Suppose that conditions of Lemma 2 hold true. Then with probability 1 there exists T  = T (ω) such that for any T > T problem (15) has the unique solution x T and \(x_T= \bar x\).

Proof

By assumption 2,

$$\displaystyle \begin{aligned} F^{\prime}_{+}(\bar x ) \geq e, \quad F^{\prime}_-(\bar x)\geq e. \end{aligned}$$

By Lemma 2,

$$\displaystyle \begin{aligned} F^{\prime}_{T+}(\bar x) >0, \quad F^{\prime}_{T-} >0 \end{aligned}$$

with probability 1, starting from some T . Since the function F T (x) is convex, \(\bar x\) is the unique minimum point of the function F T (x). Theorem is proved.

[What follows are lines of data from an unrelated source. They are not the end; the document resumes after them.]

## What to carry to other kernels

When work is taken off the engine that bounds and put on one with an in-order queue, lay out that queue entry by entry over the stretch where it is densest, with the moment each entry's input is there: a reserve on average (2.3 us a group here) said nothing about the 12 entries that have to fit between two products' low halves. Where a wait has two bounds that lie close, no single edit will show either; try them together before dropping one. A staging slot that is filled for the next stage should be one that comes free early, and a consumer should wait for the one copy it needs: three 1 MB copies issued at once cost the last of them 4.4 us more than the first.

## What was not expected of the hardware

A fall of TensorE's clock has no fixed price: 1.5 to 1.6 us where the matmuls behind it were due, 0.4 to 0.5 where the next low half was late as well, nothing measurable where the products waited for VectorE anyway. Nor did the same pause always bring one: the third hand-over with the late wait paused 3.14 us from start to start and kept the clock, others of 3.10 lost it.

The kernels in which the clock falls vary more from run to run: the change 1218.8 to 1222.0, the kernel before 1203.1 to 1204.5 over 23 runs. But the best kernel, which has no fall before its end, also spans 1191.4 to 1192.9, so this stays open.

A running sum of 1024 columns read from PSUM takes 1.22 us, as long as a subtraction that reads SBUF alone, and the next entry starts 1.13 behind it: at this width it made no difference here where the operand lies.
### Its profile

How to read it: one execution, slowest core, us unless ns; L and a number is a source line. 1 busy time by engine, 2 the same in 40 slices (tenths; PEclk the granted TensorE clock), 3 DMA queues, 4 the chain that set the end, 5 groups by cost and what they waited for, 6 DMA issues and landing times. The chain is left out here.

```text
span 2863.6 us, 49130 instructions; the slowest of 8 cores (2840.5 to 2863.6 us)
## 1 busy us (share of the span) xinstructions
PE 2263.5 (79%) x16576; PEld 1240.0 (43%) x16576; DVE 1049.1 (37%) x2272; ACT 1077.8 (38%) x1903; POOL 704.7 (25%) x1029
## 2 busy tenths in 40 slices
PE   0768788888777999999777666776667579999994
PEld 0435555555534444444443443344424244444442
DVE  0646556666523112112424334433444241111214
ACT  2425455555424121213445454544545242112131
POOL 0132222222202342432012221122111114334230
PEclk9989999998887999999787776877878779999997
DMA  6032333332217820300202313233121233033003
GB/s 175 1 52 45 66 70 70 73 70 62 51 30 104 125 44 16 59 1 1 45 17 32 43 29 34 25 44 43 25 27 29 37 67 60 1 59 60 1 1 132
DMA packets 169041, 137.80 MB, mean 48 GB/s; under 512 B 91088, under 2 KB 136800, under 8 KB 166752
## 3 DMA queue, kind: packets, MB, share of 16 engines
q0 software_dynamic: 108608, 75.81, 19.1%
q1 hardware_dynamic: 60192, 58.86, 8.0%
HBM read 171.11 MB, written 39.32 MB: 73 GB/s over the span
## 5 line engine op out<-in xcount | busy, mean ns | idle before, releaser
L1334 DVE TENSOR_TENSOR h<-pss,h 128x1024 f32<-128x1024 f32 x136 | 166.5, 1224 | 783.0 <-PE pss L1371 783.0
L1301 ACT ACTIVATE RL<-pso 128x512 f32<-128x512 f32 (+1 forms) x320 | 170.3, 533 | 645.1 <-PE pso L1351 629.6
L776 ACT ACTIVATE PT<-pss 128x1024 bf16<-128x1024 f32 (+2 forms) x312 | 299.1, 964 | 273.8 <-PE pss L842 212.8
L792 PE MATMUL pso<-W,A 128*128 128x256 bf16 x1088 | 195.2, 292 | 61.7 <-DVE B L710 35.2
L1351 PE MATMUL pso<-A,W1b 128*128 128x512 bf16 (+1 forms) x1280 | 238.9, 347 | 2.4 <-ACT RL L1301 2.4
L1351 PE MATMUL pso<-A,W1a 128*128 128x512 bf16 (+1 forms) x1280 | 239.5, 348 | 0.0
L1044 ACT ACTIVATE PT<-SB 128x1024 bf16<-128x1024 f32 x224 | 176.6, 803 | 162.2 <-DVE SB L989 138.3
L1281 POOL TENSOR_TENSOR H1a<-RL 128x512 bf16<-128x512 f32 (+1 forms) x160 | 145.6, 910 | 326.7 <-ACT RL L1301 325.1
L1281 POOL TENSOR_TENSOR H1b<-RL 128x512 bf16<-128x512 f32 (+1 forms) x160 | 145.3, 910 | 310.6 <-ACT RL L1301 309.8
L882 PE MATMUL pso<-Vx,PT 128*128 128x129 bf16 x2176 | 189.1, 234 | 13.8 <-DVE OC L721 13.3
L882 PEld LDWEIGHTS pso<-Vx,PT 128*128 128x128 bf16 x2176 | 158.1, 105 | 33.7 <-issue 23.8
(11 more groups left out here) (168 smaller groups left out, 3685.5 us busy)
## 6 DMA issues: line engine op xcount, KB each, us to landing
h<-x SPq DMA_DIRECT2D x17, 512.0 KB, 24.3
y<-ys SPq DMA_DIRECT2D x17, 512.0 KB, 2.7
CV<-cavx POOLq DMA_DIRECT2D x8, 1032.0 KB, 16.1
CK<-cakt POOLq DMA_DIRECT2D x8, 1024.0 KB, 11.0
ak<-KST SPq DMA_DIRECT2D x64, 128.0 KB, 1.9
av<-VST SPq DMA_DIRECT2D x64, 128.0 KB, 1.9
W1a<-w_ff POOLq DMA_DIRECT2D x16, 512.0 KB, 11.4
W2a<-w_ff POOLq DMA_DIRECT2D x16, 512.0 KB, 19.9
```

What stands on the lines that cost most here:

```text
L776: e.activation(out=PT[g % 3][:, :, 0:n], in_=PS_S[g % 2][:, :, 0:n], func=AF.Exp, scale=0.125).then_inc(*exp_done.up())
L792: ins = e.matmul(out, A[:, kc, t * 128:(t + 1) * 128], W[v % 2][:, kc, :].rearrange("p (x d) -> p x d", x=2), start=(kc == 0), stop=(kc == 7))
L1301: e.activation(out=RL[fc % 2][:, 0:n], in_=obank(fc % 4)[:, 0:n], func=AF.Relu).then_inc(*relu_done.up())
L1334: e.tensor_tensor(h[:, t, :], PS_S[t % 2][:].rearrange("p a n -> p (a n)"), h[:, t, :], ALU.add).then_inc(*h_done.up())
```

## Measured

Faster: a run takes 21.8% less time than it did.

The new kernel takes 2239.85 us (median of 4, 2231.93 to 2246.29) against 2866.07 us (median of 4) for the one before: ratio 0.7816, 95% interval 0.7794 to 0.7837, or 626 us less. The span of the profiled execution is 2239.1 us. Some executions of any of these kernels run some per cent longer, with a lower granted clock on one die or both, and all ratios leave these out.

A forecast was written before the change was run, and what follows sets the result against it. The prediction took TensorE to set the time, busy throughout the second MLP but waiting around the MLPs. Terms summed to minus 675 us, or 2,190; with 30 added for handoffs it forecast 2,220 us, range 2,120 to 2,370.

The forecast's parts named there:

Now we turn to the large deviation problem for (15).

Theorem 8

Suppose that condition 2 and the assumptions below hold true:

  1. a)

    the family {ξ(t), t ∈ [0, T]} satisfies the conditions of hypothesis (H-1).

  2. b)

    there exists L > 0 such that for all t ∈ [0, T] and y  Y 

    $$\displaystyle \begin{aligned} |h^{\prime}_+(t,\bar x, y)|\leq L, \quad |h^{\prime}_-(t,\bar x, y)|\leq L. \end{aligned}$$

Then

$$\displaystyle \begin{aligned} \lim_{T\to \infty} \sup \frac{1}{T} \ln \big( \mathbb{P}\{ B_T^c \}\big) \leq -\inf_{g\in F} \varLambda^+(g), \end{aligned}$$

where

$$\displaystyle \begin{aligned} \varLambda^+(g) = \sup \{ g(x)- \varLambda(\varOmega), \quad \varOmega \in \mathbb{E} (x)\}, \end{aligned}$$
$$\displaystyle \begin{aligned} \varLambda(\varOmega)= \lim_{T\to \infty} \frac{1}{T} \ln \left[ \int_\varOmega \exp \Big\{ \varOmega(x)\int_0^T \min [ h^{\prime}_+ (t,\bar x, \xi(t)), h^{\prime}_- (t,\bar x, \xi(t))] \Big\} d\mathbb{P}\right], \end{aligned}$$
$$\displaystyle \begin{aligned} B_T:=\{ \omega: arg\min_{x\in X} F_T (x)=\{\bar x\}\}, \end{aligned}$$
$$\displaystyle \begin{aligned} B_T^c =\varOmega\backslash B_T. \end{aligned}$$

The proof follows the same line as that of Theorem 3 [6], with using Theorem 4.

Remark 2

Note that the statements of Theorems 5 and 6 for non-stationary observation model also hold true. The proofs are analogous to those of Theorems 5 and 6.